> WHAT TO DO
The whole of the data is to be reproduced exactly.

Stored items from a collection:

=-=-=-=-=

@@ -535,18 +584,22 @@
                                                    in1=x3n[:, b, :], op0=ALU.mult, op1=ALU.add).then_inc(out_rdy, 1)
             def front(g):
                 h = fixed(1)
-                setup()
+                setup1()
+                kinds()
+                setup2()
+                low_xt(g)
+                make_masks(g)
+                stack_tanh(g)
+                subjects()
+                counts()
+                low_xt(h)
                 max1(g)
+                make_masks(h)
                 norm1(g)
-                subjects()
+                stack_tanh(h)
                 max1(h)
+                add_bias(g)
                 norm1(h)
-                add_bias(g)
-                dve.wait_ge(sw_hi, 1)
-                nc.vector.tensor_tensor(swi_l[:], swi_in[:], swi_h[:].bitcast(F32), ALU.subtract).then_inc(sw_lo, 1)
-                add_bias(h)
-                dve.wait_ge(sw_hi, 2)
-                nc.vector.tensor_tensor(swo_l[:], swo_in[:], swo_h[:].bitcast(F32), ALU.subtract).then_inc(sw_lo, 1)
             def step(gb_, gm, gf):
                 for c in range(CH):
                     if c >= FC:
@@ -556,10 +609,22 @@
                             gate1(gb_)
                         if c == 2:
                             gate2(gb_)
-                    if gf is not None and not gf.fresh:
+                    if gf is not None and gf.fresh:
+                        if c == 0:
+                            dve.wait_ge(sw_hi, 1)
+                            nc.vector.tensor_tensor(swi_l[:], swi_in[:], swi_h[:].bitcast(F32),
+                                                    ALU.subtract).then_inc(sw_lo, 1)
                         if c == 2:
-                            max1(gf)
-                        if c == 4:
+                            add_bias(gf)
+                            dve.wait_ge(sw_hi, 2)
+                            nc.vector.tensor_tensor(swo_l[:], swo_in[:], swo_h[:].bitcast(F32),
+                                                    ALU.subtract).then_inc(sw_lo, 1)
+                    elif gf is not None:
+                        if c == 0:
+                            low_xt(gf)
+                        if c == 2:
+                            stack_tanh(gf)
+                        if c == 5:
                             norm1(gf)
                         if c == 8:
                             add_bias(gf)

=-=-=-=-=

> RESPONSE FOR THIS EXERCISE
@@ -535,18 +584,22 @@
                                                    in1=x3n[:, b, :], op0=ALU.mult, op1=ALU.add).then_inc(out_rdy, 1)
             def front(g):
                 h = fixed(1)
-                setup()
+                setup1()
+                kinds()
+                setup2()
+                low_xt(g)
+                make_masks(g)
+                stack_tanh(g)
+                subjects()
+                counts()
+                low_xt(h)
                 max1(g)
+                make_masks(h)
                 norm1(g)
-                subjects()
+                stack_tanh(h)
                 max1(h)
+                add_bias(g)
                 norm1(h)
-                add_bias(g)
-                dve.wait_ge(sw_hi, 1)
-                nc.vector.tensor_tensor(swi_l[:], swi_in[:], swi_h[:].bitcast(F32), ALU.subtract).then_inc(sw_lo, 1)
-                add_bias(h)
-                dve.wait_ge(sw_hi, 2)
-                nc.vector.tensor_tensor(swo_l[:], swo_in[:], swo_h[:].bitcast(F32), ALU.subtract).then_inc(sw_lo, 1)
             def step(gb_, gm, gf):
                 for c in range(CH):
                     if c >= FC:
@@ -556,10 +609,22 @@
                             gate1(gb_)
                         if c == 2:
                             gate2(gb_)
-                    if gf is not None and not gf.fresh:
+                    if gf is not None and gf.fresh:
+                        if c == 0:
+                            dve.wait_ge(sw_hi, 1)
+                            nc.vector.tensor_tensor(swi_l[:], swi_in[:], swi_h[:].bitcast(F32),
+                                                    ALU.subtract).then_inc(sw_lo, 1)
                         if c == 2:
-                            max1(gf)
-                        if c == 4:
+                            add_bias(gf)
+                            dve.wait_ge(sw_hi, 2)
+                            nc.vector.tensor_tensor(swo_l[:], swo_in[:], swo_h[:].bitcast(F32),
+                                                    ALU.subtract).then_inc(sw_lo, 1)
+                    elif gf is not None:
+                        if c == 0:
+                            low_xt(gf)
+                        if c == 2:
+                            stack_tanh(gf)
+                        if c == 5:
                             norm1(gf)
                         if c == 8:
                             add_bias(gf)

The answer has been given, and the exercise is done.